Task prompt: Every line of the entries below that carries the string "prologue" should be copied.
+++++
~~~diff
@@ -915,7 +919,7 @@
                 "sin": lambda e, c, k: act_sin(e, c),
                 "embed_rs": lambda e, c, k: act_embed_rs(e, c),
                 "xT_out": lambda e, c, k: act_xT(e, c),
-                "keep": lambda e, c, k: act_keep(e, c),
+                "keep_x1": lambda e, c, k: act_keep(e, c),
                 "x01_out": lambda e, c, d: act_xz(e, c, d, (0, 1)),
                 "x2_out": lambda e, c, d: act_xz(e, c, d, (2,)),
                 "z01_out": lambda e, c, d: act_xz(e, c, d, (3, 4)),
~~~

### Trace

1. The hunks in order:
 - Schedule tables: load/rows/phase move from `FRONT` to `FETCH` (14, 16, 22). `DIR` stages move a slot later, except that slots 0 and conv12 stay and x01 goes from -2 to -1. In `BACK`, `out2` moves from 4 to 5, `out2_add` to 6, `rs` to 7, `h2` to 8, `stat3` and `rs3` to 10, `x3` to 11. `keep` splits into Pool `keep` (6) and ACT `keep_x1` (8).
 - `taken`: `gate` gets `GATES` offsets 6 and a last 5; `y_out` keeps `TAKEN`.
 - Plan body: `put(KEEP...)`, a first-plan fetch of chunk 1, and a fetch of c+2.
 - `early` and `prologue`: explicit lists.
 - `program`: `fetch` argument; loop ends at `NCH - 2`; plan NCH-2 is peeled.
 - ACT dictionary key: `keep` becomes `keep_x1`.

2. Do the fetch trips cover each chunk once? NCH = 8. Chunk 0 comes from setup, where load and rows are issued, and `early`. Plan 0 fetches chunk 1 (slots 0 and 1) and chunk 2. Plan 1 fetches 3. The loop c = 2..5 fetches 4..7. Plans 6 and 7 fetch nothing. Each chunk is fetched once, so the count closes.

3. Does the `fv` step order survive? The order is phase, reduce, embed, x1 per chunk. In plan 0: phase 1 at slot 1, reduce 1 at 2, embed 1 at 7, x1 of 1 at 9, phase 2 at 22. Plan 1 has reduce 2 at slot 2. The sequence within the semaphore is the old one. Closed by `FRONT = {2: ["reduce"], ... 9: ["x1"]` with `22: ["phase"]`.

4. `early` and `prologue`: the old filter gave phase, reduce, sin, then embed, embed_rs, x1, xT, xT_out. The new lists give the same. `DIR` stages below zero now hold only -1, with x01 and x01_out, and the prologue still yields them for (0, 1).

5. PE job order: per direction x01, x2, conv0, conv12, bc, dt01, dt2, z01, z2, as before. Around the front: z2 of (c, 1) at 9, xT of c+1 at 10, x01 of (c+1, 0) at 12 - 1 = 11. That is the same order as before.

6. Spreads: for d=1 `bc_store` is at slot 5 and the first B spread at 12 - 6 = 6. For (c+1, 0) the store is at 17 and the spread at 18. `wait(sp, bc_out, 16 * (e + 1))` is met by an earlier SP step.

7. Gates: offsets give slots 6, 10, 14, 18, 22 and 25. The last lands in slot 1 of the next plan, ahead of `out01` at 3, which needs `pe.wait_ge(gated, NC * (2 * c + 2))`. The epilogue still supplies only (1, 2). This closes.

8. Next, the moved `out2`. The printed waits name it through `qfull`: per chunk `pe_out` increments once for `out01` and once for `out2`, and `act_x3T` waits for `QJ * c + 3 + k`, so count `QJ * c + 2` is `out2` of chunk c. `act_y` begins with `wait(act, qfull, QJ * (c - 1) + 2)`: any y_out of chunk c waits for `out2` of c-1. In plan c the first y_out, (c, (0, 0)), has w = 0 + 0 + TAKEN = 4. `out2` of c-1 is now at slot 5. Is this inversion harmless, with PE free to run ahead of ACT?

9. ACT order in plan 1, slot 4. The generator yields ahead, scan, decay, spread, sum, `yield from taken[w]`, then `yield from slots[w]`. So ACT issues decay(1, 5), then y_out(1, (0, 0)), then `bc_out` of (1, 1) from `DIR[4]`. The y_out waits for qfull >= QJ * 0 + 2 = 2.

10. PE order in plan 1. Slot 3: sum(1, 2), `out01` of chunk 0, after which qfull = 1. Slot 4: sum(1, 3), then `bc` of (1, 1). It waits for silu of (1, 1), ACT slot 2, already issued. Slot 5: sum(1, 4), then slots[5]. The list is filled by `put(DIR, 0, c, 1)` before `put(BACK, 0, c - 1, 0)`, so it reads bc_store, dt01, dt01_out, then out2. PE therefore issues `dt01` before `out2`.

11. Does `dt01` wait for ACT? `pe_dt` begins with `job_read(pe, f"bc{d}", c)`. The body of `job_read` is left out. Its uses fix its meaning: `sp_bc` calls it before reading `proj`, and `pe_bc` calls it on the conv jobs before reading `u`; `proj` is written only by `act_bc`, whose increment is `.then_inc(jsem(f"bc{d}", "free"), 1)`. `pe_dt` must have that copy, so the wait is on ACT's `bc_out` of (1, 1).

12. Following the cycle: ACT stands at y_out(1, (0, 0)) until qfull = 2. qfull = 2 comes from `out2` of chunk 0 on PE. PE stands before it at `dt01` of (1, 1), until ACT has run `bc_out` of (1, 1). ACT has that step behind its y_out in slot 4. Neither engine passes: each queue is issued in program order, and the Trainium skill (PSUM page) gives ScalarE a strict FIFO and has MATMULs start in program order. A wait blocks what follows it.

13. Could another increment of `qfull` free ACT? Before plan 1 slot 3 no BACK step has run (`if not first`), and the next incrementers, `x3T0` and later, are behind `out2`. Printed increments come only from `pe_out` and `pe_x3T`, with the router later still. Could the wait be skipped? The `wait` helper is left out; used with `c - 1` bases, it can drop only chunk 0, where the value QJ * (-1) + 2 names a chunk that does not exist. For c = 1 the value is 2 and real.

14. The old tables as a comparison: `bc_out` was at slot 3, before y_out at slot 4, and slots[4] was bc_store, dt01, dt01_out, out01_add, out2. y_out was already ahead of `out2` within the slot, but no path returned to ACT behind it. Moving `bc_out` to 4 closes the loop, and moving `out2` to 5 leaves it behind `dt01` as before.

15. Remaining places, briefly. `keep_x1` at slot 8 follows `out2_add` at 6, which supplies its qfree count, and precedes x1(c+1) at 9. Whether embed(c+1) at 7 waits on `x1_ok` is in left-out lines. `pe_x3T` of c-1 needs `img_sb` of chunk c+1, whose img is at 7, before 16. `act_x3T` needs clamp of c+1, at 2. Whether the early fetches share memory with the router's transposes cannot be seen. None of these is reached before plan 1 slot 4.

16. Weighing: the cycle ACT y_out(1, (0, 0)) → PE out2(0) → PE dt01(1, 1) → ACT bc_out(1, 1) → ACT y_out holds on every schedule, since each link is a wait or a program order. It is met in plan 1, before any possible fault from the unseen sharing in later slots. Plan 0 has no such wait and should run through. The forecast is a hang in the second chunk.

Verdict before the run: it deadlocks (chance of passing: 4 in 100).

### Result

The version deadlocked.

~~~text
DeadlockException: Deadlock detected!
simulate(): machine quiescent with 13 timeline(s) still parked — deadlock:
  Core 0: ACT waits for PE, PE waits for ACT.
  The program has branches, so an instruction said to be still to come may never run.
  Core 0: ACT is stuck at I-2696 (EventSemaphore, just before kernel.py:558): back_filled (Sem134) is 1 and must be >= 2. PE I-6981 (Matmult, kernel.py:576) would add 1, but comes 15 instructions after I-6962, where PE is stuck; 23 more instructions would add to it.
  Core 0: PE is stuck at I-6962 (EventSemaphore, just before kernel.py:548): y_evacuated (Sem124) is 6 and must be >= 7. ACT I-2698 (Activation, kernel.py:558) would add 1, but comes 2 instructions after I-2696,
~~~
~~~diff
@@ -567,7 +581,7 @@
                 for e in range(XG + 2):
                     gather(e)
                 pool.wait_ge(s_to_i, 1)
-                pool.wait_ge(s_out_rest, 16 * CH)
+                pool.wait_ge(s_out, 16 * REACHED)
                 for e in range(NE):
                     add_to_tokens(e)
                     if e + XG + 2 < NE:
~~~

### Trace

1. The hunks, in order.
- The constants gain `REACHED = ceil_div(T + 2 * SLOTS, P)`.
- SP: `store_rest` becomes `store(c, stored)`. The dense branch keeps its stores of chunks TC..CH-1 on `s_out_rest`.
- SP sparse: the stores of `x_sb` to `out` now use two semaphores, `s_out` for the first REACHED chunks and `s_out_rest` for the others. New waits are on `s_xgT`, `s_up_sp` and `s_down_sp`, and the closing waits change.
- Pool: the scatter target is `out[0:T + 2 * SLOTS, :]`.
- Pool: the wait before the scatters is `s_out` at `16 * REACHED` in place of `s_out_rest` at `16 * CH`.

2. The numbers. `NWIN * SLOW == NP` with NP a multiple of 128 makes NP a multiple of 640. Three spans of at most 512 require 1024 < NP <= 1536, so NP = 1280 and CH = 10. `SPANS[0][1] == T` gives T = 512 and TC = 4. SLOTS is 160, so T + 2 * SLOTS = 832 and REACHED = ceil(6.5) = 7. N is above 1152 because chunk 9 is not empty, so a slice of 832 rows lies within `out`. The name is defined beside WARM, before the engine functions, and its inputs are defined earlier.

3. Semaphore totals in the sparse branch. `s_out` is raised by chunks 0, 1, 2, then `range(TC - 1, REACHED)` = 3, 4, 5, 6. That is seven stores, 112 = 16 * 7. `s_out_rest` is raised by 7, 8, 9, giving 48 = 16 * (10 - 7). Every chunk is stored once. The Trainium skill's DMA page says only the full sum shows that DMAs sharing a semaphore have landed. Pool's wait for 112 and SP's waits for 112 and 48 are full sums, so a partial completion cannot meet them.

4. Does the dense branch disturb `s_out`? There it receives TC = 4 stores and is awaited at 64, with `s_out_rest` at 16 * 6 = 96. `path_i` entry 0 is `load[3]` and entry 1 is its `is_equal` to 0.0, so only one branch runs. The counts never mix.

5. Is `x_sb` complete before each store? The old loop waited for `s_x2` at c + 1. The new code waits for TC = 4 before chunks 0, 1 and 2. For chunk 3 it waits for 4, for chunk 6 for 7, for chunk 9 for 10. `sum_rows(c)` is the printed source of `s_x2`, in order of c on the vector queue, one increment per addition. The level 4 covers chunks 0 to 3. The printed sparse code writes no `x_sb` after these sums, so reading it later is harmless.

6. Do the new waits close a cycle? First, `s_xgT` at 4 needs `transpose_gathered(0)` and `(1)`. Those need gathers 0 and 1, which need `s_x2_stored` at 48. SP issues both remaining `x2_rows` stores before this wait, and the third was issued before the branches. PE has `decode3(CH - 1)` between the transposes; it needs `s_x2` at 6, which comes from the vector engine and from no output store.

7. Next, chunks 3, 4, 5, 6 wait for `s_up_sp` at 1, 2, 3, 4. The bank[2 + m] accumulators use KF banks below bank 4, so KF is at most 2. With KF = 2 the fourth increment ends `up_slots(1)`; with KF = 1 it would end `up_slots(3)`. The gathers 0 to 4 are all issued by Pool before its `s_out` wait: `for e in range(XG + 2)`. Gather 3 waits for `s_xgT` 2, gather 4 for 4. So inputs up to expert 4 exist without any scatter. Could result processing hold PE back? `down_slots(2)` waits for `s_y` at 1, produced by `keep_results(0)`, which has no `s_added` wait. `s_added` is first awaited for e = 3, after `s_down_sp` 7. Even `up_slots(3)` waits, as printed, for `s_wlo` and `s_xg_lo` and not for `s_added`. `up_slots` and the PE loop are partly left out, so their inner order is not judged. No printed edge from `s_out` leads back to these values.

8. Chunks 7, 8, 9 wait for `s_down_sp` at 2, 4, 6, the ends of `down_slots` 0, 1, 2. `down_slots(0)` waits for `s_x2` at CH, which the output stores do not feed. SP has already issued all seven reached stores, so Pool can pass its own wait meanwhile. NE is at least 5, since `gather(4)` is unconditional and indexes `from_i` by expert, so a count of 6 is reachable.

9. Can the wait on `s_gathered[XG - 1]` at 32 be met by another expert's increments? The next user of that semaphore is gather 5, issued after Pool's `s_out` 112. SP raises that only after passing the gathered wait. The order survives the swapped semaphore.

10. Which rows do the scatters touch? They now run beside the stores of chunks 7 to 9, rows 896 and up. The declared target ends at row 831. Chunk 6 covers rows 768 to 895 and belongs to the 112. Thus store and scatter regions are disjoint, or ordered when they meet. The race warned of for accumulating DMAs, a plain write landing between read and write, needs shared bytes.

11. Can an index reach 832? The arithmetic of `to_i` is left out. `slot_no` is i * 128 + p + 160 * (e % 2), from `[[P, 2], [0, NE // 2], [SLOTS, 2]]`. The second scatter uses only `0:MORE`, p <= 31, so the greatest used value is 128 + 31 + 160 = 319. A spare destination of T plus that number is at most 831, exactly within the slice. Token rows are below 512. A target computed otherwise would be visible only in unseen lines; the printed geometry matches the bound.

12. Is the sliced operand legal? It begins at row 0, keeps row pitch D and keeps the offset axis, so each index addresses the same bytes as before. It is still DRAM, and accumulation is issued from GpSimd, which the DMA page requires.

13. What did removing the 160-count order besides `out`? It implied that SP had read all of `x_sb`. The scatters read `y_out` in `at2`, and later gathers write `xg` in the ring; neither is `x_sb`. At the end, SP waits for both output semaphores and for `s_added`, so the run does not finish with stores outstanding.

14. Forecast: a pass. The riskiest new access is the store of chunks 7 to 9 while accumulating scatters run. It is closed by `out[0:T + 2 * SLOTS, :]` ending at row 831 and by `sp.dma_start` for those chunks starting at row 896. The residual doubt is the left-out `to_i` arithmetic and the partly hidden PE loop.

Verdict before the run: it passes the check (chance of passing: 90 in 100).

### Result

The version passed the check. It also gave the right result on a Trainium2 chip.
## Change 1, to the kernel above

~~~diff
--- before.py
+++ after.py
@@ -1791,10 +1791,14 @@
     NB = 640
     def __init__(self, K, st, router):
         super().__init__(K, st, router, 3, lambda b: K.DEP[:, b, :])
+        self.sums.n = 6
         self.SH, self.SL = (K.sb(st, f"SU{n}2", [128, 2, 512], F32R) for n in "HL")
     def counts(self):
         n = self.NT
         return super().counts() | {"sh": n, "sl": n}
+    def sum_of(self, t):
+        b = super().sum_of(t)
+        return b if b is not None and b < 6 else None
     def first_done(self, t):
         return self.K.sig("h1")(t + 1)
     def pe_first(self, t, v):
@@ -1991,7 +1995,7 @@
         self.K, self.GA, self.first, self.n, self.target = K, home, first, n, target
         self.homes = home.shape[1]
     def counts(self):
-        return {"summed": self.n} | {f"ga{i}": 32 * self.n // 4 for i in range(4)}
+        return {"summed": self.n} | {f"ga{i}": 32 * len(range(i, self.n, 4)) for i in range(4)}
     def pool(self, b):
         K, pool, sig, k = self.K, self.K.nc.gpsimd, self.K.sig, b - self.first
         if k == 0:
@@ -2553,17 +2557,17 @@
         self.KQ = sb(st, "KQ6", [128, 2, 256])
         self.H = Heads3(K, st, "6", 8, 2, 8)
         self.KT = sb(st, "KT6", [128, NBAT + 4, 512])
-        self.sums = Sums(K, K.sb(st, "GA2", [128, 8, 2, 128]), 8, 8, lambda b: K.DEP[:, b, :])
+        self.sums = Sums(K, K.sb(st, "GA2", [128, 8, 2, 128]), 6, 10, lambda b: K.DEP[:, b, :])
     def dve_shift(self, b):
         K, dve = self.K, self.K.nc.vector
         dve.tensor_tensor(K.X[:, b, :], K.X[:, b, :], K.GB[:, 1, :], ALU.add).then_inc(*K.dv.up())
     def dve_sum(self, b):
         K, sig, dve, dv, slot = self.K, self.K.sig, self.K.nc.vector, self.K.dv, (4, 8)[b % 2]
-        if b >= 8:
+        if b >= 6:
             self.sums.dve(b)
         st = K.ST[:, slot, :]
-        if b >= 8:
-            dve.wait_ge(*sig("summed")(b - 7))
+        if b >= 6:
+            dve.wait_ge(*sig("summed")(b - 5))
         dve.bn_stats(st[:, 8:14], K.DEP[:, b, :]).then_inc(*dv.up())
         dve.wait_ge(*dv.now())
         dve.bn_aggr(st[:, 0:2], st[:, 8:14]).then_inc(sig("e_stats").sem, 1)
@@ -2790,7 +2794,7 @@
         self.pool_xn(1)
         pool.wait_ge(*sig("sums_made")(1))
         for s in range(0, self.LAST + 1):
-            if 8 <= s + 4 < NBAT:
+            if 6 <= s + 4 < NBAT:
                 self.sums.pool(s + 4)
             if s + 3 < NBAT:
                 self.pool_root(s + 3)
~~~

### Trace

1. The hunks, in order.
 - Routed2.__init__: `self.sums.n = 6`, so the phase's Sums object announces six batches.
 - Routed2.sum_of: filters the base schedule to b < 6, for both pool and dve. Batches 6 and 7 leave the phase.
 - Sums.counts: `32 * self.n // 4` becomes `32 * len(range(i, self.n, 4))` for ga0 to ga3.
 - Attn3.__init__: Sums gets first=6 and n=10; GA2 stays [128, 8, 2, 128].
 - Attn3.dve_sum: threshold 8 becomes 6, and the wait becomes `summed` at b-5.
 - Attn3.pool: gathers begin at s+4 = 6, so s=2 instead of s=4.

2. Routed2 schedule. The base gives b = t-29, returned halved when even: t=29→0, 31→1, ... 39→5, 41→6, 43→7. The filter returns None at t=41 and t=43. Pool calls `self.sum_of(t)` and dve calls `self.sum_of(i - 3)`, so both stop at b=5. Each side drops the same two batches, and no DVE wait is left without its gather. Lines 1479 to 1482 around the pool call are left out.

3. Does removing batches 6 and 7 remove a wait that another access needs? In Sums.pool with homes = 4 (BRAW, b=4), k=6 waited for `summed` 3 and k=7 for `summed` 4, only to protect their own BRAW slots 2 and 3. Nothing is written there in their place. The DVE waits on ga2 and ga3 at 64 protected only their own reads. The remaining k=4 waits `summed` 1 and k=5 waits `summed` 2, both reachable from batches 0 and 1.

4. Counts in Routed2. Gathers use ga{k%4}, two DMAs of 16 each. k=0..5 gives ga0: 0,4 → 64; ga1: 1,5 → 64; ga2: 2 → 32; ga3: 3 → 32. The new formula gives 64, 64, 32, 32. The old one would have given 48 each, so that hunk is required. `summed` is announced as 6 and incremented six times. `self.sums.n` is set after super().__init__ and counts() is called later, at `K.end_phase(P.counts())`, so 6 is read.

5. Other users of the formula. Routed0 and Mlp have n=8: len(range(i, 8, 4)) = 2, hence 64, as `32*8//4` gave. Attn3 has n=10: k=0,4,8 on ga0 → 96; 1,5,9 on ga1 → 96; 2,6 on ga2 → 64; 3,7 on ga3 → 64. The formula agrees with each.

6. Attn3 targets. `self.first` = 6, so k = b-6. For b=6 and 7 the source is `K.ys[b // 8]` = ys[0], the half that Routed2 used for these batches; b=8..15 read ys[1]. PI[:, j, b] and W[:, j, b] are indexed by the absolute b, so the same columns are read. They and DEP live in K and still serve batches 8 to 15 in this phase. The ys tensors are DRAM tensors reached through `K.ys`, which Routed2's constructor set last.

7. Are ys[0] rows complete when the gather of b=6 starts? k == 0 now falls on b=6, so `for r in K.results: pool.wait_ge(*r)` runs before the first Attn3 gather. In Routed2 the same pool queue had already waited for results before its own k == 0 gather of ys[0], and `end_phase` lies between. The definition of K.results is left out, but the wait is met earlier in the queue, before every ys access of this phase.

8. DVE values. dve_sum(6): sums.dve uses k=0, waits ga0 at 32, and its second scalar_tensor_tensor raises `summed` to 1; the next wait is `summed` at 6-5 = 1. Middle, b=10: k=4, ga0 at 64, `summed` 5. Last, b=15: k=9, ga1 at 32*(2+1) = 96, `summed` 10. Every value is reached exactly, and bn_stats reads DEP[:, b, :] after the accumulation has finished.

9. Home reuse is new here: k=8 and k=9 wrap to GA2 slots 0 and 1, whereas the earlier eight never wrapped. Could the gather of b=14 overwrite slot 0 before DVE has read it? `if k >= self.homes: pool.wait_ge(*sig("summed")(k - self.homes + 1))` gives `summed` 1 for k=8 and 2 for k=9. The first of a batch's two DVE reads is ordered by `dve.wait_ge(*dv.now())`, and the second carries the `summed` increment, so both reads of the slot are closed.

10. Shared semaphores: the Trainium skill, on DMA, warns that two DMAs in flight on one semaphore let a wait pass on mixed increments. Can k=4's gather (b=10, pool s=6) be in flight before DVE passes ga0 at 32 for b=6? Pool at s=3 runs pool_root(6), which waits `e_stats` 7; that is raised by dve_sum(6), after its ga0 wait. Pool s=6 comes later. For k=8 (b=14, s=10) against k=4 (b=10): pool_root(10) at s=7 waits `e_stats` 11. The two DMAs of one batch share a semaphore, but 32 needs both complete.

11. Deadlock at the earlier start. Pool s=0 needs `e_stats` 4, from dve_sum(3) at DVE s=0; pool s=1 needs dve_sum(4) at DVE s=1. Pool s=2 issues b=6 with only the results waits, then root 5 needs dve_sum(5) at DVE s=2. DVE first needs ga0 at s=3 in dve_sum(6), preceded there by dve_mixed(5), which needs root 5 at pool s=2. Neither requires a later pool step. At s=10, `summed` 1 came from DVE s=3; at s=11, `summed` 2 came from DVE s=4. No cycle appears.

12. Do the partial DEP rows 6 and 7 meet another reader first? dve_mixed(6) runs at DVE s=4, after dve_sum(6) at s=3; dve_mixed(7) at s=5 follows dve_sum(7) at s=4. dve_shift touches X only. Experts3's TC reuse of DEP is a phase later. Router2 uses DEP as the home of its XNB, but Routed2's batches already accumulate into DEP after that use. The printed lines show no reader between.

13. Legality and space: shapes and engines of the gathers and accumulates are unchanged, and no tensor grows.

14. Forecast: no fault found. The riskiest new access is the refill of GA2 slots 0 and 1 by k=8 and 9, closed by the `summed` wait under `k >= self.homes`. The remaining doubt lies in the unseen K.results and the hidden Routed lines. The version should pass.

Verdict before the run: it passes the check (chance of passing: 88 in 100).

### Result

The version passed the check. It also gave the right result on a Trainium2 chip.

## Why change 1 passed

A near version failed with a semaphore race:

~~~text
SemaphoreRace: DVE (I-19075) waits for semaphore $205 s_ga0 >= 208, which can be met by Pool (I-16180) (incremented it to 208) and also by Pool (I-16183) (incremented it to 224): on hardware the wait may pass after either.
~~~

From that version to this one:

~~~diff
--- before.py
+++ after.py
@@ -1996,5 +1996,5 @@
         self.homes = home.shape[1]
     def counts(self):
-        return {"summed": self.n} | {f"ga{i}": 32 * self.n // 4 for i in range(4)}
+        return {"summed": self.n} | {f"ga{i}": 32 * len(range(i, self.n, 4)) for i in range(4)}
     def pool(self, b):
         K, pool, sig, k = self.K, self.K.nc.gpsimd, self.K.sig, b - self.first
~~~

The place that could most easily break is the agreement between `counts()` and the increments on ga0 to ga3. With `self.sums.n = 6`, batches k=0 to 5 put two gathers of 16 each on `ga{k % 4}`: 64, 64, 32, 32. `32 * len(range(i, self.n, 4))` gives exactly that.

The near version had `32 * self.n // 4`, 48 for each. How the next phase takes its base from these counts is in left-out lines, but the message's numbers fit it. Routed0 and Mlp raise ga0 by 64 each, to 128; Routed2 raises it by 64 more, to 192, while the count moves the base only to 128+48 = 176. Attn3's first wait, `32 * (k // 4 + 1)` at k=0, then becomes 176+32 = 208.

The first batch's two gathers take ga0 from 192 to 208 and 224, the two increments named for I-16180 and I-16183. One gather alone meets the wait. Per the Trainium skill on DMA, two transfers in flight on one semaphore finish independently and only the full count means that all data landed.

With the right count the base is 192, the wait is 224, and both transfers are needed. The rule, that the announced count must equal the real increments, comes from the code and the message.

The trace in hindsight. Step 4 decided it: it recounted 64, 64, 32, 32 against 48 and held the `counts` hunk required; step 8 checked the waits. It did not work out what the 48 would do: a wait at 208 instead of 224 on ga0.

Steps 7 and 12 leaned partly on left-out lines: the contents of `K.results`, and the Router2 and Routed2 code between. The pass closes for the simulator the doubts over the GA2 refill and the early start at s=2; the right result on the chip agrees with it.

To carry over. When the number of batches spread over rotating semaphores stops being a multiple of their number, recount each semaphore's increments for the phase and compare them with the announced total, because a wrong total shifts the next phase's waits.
+++++
Response to the task:
 - `early` and `prologue`: explicit lists.
4. `early` and `prologue`: the old filter gave phase, reduce, sin, then embed, embed_rs, x1, xT, xT_out. The new lists give the same. `DIR` stages below zero now hold only -1, with x01 and x01_out, and the prologue still yields them for (0, 1).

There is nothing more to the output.